Essay: Visceral leishmaniasis from the Brazilian perspective

The Puzzle of Disease

Visceral leishmaniasis is a life-threatening disease affecting thousands of people around the world – especially children and individuals with a weak immune system. Potentially fatal if untreated, the disease still represents a major public health issue in endemic countries, like Brazil. Dogs can be reservoirs of the disease, which is why many people in endemic areas have developed a fear of them.

“One health means the recognition that human beings are not alone; we are part of the whole. We have left behind our old, anthropocentric view that human health is not linked to animal and environmental health.”

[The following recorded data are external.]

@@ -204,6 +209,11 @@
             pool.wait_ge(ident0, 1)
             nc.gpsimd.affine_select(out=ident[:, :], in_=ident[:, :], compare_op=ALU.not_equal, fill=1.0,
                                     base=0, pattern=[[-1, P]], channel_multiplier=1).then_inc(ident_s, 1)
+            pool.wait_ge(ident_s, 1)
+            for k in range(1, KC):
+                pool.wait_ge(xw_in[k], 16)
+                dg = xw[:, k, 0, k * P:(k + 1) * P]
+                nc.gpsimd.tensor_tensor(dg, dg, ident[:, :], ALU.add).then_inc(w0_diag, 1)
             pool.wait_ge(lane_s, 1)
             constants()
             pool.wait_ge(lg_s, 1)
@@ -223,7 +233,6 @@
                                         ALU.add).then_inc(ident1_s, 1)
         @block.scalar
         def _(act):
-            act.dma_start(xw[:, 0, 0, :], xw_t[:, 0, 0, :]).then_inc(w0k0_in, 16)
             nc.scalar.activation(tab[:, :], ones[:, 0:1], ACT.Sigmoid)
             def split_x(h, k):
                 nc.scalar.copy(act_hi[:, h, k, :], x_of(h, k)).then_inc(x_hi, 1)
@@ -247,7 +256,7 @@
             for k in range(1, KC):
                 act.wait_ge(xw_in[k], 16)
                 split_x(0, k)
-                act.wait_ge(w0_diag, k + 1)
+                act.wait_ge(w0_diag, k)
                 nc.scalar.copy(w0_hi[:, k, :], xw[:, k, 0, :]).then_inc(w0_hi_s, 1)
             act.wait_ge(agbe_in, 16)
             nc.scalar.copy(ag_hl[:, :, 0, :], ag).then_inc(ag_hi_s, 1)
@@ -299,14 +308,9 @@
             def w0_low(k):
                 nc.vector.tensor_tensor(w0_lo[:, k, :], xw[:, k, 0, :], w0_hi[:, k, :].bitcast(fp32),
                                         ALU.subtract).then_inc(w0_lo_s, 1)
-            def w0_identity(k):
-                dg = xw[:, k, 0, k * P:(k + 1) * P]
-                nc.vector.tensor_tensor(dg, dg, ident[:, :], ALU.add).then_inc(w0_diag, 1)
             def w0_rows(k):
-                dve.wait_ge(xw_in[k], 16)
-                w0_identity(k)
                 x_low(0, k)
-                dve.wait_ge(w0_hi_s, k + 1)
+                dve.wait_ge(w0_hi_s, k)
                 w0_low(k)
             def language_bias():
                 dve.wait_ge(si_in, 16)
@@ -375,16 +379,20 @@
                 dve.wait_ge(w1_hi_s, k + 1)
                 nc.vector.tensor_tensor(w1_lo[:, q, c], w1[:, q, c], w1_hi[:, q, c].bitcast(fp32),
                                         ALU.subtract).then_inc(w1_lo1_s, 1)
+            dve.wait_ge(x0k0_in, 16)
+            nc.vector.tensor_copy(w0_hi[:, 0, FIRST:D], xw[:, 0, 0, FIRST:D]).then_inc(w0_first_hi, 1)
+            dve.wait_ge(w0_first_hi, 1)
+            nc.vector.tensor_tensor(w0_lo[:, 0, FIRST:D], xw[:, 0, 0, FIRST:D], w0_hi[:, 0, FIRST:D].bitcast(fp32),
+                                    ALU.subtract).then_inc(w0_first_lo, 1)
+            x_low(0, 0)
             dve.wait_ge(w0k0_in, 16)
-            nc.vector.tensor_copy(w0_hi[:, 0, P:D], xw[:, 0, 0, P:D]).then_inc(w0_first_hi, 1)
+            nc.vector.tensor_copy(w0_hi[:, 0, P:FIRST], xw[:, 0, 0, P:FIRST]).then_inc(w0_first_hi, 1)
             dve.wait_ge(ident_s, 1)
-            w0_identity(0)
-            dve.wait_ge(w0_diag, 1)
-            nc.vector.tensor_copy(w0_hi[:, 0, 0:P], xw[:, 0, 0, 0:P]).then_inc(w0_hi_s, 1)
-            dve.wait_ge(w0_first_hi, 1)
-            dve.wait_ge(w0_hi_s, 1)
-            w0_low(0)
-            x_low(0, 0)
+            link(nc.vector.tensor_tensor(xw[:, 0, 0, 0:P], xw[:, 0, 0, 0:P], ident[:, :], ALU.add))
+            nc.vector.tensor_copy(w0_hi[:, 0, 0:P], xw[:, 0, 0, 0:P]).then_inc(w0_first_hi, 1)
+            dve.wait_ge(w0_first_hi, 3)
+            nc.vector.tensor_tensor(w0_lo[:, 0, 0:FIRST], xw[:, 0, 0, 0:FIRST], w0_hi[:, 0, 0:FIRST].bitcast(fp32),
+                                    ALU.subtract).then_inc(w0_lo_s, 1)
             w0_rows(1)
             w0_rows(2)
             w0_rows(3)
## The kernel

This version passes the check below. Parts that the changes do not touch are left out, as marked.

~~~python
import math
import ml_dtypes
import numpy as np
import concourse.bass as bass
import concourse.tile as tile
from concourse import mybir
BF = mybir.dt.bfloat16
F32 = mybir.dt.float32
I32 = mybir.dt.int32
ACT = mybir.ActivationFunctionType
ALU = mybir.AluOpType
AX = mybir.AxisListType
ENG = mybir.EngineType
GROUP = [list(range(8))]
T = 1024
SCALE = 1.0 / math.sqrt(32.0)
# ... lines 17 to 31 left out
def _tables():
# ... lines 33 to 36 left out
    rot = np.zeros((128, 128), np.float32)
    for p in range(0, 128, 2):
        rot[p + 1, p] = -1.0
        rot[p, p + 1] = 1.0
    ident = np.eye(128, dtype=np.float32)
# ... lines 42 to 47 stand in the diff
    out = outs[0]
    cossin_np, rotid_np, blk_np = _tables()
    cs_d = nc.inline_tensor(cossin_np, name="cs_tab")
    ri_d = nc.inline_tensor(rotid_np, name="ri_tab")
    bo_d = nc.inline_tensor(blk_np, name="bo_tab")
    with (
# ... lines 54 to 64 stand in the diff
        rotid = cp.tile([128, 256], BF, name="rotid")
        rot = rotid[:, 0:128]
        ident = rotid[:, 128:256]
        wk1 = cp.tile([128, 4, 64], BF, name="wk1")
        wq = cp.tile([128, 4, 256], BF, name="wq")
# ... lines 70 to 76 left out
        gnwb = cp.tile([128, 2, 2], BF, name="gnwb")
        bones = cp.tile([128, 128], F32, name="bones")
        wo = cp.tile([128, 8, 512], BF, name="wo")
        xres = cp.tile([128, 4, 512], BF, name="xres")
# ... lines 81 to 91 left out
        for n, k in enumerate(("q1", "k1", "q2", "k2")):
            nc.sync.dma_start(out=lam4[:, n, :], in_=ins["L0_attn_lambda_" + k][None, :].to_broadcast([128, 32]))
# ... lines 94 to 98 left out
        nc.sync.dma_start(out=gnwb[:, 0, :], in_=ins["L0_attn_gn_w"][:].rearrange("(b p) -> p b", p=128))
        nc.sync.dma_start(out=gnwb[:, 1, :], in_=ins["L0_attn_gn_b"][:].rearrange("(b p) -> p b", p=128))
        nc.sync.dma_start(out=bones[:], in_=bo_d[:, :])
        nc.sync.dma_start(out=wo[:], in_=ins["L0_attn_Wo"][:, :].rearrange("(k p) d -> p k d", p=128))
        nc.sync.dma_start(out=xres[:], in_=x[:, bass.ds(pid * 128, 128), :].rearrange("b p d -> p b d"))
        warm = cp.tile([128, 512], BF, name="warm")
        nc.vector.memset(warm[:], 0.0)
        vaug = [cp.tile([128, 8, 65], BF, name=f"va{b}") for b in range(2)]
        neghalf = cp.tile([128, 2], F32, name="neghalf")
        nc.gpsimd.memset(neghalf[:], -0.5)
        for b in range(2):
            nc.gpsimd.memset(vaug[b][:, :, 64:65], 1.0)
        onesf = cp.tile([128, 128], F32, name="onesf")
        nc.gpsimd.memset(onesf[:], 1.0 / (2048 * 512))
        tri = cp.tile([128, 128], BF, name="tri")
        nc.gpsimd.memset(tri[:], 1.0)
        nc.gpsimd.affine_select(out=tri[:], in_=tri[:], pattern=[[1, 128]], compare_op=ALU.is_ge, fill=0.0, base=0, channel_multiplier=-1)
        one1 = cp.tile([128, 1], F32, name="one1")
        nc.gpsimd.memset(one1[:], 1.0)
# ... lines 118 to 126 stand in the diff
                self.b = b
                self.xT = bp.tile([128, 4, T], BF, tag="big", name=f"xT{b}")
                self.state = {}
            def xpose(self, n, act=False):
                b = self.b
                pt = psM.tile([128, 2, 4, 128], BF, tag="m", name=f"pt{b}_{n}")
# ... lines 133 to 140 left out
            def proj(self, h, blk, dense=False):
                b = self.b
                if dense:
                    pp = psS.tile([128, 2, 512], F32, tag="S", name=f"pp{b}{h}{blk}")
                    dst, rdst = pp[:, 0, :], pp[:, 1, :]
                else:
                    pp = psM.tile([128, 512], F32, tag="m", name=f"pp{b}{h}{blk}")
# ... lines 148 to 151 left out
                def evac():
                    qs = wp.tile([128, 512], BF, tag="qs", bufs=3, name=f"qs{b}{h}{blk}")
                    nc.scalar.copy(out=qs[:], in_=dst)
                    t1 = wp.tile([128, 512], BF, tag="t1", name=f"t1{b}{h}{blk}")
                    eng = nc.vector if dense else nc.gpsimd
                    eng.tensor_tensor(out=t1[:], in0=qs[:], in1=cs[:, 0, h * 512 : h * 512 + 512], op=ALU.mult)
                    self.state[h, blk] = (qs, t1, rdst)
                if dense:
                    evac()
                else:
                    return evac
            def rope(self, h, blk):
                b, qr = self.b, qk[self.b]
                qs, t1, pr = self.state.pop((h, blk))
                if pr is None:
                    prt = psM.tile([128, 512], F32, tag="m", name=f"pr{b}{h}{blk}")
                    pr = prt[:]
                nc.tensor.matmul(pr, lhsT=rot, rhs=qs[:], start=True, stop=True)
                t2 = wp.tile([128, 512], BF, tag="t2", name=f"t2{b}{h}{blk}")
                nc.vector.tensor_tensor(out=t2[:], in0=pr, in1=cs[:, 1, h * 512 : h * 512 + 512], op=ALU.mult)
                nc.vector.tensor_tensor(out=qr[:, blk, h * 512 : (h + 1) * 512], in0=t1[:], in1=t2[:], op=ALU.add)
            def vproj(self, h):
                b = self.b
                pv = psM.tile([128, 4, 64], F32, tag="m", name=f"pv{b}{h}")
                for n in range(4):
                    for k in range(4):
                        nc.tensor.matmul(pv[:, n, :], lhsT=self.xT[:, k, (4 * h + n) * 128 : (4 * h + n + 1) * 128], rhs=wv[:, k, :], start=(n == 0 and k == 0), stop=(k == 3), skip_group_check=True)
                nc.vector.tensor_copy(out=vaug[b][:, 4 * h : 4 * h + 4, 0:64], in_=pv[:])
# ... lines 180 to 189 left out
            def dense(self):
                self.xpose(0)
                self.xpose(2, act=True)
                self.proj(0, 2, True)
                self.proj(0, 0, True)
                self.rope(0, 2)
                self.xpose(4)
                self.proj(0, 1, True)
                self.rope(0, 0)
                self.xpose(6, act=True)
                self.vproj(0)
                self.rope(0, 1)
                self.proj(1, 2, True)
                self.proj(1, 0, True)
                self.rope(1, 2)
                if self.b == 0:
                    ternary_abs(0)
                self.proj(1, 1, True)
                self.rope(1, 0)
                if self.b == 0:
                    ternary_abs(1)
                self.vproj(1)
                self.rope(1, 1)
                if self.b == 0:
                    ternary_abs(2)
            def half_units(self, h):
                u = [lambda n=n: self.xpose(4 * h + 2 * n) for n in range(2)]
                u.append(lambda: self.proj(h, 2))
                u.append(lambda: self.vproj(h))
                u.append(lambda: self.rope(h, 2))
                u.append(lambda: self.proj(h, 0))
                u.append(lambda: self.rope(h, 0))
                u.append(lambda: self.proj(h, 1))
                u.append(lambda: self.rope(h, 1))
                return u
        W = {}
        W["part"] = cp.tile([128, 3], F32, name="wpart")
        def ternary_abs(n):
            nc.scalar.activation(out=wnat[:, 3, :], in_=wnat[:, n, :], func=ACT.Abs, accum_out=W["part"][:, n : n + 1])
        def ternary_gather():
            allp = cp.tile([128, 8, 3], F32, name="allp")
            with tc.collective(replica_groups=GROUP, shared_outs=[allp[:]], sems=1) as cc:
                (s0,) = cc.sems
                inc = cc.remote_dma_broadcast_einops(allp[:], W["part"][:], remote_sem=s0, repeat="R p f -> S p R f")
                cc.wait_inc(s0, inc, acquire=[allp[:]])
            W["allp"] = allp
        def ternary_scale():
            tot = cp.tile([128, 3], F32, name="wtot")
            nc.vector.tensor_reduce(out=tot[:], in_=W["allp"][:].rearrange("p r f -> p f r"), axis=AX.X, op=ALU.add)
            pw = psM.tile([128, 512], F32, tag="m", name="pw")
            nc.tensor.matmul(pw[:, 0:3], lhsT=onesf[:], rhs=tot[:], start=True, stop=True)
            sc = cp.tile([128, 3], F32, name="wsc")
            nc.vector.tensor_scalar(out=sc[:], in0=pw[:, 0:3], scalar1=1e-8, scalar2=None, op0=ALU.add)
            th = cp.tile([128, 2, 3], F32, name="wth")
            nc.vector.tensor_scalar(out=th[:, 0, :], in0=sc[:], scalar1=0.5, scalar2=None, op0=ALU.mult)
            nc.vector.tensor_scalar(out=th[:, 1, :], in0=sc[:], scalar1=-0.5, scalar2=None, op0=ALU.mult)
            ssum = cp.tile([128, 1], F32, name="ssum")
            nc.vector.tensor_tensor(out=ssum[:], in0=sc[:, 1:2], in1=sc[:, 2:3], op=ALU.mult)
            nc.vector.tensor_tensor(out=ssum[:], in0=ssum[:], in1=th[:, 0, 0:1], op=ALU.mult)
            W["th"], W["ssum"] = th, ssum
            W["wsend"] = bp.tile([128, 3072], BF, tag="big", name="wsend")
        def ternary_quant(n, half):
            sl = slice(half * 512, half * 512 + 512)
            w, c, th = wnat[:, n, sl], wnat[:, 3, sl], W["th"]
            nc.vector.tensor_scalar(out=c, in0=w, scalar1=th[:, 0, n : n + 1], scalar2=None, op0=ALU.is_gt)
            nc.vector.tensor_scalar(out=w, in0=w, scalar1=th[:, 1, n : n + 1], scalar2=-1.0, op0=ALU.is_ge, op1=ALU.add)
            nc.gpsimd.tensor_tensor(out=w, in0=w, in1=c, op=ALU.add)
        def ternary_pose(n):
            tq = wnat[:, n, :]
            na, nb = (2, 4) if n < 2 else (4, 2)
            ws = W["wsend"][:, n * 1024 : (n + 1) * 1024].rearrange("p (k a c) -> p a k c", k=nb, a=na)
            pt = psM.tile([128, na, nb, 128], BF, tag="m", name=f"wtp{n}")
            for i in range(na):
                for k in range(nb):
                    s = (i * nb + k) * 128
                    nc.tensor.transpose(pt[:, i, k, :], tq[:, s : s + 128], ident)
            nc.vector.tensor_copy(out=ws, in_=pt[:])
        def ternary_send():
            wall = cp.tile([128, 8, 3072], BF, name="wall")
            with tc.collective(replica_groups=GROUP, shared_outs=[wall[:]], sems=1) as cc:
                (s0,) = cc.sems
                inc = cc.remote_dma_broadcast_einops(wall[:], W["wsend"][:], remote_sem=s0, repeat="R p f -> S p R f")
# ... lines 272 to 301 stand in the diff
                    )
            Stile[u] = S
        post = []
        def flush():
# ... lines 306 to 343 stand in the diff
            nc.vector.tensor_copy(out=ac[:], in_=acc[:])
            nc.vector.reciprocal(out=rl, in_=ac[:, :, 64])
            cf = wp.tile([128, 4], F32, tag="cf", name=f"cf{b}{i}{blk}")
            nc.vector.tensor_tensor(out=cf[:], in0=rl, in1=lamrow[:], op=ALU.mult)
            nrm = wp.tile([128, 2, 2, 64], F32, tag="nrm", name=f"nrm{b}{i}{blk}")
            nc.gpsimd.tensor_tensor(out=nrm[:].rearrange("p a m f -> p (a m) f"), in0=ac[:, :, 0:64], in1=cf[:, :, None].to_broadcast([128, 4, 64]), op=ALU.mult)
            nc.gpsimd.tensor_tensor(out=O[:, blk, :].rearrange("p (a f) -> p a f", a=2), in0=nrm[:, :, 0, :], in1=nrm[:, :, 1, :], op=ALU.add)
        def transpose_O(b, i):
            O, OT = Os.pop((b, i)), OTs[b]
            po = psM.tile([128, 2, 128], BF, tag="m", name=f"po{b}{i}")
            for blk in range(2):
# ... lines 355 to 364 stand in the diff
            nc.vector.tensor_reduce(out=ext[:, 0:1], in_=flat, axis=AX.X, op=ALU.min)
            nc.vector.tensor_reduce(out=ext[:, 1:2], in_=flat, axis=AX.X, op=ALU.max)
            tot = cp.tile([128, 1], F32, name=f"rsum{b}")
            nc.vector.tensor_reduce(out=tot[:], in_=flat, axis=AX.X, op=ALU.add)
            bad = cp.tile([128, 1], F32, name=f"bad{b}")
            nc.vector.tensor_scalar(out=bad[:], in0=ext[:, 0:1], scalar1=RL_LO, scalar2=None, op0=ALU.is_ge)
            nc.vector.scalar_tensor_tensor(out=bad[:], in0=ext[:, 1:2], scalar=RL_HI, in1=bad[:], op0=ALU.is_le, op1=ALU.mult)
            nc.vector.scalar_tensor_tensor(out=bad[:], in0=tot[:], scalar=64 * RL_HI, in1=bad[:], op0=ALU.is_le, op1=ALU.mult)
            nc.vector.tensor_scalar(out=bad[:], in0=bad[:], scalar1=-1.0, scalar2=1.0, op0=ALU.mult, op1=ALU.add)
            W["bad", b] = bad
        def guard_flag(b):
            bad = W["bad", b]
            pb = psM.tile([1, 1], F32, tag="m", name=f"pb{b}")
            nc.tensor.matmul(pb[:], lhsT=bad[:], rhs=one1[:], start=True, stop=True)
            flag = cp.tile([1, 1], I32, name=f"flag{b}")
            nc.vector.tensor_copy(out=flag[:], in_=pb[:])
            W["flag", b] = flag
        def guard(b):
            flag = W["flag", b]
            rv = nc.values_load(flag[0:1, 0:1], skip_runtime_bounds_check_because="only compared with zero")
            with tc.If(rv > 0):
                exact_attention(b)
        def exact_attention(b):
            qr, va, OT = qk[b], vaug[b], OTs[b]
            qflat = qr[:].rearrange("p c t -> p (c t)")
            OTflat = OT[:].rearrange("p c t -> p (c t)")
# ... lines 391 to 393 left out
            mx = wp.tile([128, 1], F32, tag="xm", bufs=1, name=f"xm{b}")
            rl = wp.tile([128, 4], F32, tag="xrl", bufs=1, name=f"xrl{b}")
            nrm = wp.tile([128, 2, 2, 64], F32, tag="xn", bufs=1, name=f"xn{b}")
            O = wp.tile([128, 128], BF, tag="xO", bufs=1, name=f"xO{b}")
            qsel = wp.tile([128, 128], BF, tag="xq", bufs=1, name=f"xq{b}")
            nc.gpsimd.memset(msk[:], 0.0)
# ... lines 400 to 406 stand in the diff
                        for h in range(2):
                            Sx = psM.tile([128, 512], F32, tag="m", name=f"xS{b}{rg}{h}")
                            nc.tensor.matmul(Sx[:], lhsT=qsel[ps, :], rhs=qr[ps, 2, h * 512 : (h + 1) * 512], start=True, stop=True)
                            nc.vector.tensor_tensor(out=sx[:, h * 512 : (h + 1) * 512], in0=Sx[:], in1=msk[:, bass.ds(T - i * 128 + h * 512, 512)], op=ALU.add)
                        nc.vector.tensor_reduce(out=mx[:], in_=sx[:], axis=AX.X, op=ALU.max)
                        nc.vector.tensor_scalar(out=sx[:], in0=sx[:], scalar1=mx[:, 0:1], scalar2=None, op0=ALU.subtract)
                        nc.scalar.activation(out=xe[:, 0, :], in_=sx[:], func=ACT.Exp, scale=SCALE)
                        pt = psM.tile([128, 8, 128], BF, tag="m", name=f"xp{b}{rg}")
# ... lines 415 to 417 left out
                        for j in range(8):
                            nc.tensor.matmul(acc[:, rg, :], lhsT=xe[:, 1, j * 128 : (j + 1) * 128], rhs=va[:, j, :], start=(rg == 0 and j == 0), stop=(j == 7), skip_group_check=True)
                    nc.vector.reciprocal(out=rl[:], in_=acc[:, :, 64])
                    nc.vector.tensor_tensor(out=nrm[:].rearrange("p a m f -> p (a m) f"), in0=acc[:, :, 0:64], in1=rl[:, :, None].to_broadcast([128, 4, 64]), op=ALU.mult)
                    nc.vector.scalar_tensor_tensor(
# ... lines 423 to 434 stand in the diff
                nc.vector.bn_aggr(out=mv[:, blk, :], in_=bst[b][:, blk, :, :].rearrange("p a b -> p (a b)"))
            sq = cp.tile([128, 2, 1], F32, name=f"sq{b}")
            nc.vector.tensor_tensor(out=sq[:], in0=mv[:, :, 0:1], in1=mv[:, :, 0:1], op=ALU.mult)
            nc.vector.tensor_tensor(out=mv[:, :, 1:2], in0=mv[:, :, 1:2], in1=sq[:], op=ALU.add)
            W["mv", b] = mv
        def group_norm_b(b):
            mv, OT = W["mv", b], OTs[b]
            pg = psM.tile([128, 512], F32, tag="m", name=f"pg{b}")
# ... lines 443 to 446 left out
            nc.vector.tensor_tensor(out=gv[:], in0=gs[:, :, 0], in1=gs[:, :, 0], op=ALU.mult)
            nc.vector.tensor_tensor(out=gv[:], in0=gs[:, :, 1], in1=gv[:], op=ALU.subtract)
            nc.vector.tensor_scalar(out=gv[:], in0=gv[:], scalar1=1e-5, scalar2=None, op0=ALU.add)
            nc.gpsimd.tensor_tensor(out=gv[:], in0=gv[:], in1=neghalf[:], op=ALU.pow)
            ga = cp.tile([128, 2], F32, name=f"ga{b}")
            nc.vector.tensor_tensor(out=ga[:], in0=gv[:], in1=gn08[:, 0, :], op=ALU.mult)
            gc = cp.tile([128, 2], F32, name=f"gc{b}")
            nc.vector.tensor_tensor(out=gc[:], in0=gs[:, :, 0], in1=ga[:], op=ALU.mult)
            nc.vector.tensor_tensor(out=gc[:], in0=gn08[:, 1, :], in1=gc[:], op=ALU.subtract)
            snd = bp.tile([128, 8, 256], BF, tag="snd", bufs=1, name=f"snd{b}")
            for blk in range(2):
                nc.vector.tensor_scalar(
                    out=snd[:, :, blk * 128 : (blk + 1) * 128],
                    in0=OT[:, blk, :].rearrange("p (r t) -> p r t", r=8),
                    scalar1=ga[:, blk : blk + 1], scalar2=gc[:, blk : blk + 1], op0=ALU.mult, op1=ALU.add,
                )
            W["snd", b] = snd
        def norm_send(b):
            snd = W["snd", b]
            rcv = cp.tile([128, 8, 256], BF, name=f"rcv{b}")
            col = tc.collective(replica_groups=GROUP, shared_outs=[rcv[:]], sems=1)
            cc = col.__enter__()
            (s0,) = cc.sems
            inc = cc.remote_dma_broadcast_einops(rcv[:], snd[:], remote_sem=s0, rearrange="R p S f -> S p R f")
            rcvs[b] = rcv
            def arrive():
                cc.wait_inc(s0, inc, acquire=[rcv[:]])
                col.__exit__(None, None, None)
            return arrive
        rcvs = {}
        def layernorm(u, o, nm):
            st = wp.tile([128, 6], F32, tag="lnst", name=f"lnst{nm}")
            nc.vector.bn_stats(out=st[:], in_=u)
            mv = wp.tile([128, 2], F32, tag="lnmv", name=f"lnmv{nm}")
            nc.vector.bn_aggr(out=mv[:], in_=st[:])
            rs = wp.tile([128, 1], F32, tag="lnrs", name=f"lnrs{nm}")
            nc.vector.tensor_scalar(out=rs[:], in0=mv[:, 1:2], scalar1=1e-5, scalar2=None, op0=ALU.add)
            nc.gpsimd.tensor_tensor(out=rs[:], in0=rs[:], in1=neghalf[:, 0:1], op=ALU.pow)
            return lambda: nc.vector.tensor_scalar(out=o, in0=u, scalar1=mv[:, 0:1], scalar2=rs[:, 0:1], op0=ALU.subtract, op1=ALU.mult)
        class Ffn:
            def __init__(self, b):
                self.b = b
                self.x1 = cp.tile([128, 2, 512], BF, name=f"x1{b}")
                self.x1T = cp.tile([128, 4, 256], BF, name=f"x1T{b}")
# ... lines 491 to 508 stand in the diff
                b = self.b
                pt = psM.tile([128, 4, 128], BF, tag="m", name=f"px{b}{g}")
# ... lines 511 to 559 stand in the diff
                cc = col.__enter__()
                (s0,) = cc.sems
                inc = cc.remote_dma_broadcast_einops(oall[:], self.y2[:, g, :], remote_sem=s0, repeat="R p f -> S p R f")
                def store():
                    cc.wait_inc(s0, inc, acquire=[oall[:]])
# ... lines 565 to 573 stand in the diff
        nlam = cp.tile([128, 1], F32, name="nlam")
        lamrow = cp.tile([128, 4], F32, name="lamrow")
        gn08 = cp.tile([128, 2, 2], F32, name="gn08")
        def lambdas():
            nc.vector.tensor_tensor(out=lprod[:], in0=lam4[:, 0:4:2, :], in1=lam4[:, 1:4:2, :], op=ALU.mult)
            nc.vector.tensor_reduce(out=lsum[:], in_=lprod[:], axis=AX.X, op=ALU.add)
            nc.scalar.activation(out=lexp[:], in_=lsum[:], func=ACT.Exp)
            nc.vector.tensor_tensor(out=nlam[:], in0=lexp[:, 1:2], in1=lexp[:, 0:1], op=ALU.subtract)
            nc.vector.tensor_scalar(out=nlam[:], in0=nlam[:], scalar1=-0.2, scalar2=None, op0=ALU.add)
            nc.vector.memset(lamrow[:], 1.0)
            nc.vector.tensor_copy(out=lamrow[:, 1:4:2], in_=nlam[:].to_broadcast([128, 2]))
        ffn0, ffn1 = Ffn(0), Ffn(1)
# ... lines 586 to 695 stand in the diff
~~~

Dr. Filipe Dantas-Torres, Laboratory of Immunoparasitology, Department of Immunology, Aggeu Magalhães Institute (Fiocruz), Brazil



It was in 2001 when I saw the first case of canine visceral leishmaniasis. I was a veterinary student at that time. We visited a remote rural area in Northeastern Brazil and found this dog showing clinical signs suggestive of visceral leishmaniasis. The dog was unable to stand alone. The other clinical signs were really bad: severe weight loss, apathy, enlarged lymph nodes and nails, and skin lesions. The dog’s diagnosis was ultimately confirmed by a cytological examination of stained bone marrow smears. Indeed, in remote rural areas, dogs can be severely affected by visceral leishmaniasis. The reason for this is that many dog owners there have limited or no access to information and veterinary services.


As with many animal diseases, veterinarians are the experts to advice pet owners how best to protect their dogs from leishmaniasis. Scientifically-tested repellents reduce sandfly bites and, therefore, the risk of pathogen transmission.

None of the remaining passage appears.